The Australian authorities have warned that the wine industry’s existence is under threat, following an unprecedented plague of supermarket buyers.
Alien invasion – with laptops
Some cellars in the Riverland and South-East Australia have been inundated, with huge swarms of rapacious MWs brandishing laptops.
‘They can empty your tanks in minutes,’ said one winery owner, ‘and barely leave you enough money to buy a new pair of Blundstones.’
Industry insiders are describing the plague as being the worst thing for the Australian wine industry since former premier Scott Morrison accidentally copied Xi Jinping into an email calling him a bean-shoot bothering genocidal maniac.
Unprecedented
‘We’d expect small numbers of buyers every year and we’re well able to cope with them,’ said Murray River of the Australian Booze Confederation (ABC). ‘But this invasion is unprecedented.
‘They’re everywhere you look, swarming round your unsold wine, nibbling away at your margins and clogging up your email inbox.’
Lee Majors of Dingo’s Dongle winery described the whining noise as ‘deafening’ and said this year’s buyers were ‘the densest I’ve ever seen – which is really saying something.’
No solution…
According to wine pest expert Dr Mi Li Bugg, buyers are attracted by the scent of overproduction, and once they get a whiff of distressed pricing they can be incredibly hard to dislodge.
‘In the old days people used to spray them with invective,’ she told Fake Booze. ‘But nowadays growers prefer to repel them with a more eco-friendly solution, such as failing to provide hot air balloon trips over the vineyards or planting Airen.’
But while these lower-intervention measures can repel buyers in normal circumstances, they are not effective in really difficult years.
‘Buyers are incredibly resilient,’ said Dr Bugg. ‘If they think they can pick up a million litres of unsold Shiraz for a song you’d need to chop off their legs, burn their passport and threaten their family to keep them away.
‘And even then Tesco and Lidl would probably still get through.’
… Or is there?
Despite advances in science, few countries have managed to eradicate buyers entirely.
Though observers are optimistic about a new experimental technique coming out of Georgia.
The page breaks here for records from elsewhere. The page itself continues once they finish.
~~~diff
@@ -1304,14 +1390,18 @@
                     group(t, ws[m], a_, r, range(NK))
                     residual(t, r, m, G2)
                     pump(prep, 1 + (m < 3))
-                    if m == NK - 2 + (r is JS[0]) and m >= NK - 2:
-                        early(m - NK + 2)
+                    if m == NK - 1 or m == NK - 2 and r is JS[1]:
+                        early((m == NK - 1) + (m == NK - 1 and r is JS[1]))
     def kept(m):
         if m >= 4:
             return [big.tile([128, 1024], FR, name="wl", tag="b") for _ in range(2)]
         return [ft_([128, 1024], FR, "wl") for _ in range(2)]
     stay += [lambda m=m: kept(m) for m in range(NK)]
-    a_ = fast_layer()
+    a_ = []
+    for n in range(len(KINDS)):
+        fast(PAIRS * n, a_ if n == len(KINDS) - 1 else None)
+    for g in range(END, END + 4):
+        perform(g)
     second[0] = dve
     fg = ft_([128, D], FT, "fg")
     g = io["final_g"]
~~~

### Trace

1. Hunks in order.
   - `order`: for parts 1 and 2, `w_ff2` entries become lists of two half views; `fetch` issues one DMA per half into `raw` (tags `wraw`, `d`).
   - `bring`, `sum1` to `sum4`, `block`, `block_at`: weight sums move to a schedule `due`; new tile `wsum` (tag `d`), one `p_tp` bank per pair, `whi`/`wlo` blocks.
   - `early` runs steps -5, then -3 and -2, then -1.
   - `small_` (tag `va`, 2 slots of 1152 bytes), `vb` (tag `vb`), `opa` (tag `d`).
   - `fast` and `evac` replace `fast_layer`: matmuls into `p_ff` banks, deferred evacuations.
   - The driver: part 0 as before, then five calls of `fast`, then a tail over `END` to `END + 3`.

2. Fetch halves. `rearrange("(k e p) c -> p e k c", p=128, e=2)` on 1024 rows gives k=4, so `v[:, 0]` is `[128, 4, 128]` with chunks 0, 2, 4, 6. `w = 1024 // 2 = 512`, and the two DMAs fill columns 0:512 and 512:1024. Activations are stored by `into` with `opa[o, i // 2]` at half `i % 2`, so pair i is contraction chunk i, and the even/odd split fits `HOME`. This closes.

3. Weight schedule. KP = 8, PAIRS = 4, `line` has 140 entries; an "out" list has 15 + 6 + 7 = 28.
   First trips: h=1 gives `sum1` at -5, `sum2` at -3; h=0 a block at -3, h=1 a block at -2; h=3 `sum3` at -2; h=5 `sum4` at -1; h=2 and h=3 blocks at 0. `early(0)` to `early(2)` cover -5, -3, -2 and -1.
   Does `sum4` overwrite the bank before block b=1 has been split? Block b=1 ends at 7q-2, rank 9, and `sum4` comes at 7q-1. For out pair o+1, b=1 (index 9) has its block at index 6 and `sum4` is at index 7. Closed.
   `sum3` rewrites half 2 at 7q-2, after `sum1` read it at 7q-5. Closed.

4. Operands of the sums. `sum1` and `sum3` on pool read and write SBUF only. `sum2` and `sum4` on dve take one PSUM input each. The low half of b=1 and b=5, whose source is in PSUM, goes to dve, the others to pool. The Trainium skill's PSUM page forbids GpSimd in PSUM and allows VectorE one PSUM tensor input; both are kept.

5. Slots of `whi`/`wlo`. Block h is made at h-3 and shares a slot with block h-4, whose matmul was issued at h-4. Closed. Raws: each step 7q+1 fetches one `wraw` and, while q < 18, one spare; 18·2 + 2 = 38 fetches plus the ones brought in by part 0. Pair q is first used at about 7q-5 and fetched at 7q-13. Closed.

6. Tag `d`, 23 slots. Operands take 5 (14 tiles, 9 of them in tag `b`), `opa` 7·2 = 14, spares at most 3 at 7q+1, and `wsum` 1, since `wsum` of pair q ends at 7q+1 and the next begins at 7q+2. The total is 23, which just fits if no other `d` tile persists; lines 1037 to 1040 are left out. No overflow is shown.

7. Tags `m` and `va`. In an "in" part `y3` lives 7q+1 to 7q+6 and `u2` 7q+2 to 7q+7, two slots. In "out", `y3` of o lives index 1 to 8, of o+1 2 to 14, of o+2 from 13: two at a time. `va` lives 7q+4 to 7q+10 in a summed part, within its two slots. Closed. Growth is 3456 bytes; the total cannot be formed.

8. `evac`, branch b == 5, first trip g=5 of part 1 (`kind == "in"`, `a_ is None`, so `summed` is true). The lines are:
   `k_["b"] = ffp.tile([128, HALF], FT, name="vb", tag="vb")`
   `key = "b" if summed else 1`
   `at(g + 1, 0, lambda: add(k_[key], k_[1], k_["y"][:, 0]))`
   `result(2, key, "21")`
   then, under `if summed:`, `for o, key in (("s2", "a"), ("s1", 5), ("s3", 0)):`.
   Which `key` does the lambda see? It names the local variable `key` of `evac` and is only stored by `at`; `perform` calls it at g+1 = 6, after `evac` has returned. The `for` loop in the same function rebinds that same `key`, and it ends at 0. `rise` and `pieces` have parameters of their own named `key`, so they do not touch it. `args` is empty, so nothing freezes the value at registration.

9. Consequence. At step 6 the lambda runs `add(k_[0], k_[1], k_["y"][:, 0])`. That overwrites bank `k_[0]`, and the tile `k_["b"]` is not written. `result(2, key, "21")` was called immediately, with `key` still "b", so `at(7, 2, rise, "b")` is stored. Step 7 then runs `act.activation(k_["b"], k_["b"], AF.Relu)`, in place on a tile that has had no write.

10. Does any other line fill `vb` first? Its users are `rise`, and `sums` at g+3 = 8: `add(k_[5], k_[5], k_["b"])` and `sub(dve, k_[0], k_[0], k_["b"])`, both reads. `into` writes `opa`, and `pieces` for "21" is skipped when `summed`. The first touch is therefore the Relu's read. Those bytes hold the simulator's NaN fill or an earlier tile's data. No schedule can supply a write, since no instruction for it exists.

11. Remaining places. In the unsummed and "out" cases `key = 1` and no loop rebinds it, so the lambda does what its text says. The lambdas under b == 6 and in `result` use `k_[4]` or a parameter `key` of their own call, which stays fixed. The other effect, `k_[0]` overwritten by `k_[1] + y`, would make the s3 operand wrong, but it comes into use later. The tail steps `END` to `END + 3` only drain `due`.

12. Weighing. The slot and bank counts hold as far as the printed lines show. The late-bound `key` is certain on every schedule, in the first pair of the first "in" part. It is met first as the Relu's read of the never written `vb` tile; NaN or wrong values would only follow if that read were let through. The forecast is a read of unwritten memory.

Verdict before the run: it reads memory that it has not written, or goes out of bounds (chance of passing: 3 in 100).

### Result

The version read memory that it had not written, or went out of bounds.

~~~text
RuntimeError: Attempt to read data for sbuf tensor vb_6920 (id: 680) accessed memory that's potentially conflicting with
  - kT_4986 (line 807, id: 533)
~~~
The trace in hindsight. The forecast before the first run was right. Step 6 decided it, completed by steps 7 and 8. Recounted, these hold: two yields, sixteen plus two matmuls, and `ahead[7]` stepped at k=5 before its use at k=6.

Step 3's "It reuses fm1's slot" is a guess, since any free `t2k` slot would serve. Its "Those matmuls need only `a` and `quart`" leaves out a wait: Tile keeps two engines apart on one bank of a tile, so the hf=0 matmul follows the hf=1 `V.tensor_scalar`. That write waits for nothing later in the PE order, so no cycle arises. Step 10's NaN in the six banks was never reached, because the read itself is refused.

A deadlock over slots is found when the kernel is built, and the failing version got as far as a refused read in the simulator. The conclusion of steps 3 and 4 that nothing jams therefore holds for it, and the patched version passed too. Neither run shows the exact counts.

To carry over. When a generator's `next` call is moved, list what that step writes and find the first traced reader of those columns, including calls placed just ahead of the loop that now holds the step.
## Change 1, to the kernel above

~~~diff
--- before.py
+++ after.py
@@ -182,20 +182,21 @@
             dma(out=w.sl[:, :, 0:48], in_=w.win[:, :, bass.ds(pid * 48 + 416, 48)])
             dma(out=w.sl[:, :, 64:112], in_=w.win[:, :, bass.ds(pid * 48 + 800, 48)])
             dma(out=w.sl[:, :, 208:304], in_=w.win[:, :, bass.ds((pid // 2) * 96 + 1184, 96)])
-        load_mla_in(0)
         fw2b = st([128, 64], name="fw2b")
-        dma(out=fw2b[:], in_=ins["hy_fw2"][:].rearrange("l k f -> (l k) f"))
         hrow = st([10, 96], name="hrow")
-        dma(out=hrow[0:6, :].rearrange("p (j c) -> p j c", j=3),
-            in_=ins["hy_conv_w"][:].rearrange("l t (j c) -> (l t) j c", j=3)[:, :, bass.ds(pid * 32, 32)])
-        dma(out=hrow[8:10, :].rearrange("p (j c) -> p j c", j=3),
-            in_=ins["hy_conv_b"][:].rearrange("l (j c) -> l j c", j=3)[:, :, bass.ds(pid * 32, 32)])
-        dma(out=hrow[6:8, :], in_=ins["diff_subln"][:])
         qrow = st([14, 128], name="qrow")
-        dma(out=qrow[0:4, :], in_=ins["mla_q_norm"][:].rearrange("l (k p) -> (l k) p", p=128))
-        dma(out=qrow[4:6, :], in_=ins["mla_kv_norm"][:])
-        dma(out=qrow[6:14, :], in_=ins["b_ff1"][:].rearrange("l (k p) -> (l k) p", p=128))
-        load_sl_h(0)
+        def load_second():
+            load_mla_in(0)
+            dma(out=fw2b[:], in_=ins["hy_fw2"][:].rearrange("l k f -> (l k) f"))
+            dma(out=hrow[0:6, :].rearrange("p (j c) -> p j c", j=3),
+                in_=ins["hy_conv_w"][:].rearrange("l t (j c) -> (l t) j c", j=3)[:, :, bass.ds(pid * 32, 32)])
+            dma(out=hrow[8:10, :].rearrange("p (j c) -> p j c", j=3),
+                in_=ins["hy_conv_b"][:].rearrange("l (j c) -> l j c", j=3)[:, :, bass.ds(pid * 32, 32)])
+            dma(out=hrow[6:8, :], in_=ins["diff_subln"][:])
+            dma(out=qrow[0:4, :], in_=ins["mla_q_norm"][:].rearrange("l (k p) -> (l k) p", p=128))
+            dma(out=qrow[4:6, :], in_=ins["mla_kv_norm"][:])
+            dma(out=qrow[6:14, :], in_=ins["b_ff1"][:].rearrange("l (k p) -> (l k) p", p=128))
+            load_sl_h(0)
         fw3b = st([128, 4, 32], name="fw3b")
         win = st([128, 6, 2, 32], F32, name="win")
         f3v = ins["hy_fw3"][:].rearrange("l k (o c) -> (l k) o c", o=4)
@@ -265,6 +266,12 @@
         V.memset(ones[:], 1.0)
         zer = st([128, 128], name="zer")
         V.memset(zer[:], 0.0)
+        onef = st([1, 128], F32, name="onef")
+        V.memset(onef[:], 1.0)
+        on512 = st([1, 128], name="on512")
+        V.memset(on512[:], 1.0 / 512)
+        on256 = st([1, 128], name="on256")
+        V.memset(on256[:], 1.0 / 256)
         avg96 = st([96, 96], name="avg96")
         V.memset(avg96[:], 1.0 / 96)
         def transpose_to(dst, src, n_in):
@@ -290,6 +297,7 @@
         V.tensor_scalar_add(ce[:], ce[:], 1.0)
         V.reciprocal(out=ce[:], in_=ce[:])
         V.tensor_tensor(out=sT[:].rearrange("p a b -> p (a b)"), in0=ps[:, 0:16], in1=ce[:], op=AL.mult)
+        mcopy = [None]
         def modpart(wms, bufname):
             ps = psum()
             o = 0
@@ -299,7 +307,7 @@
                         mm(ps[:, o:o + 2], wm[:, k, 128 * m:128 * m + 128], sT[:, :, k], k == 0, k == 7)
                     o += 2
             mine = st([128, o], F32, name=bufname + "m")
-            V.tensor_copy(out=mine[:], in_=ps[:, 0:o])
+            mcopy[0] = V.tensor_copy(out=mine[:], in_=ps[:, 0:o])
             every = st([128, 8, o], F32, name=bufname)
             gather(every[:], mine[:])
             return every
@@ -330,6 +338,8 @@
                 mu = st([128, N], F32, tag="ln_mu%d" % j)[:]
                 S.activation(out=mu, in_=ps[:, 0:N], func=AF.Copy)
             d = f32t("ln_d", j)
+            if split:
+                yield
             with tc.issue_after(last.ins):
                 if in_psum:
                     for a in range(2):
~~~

‘It’s early days,’ said Dr Bugg. ‘But it looks like a twin-pronged attack, where your good wines are suicidally expensive and your cheap wines are so bad that even the Dutch won’t drink them really works.’
Phylloxera II
Wine historian Troost Ori has warned that if the plague of buyers is not dealt with the consequences could be dire, even going so far as to call it ‘a second phylloxera’.
‘With its thick skin, spindly legs and voracious appetite these tenacious little critters all but destroyed the European wine industry,’ he said.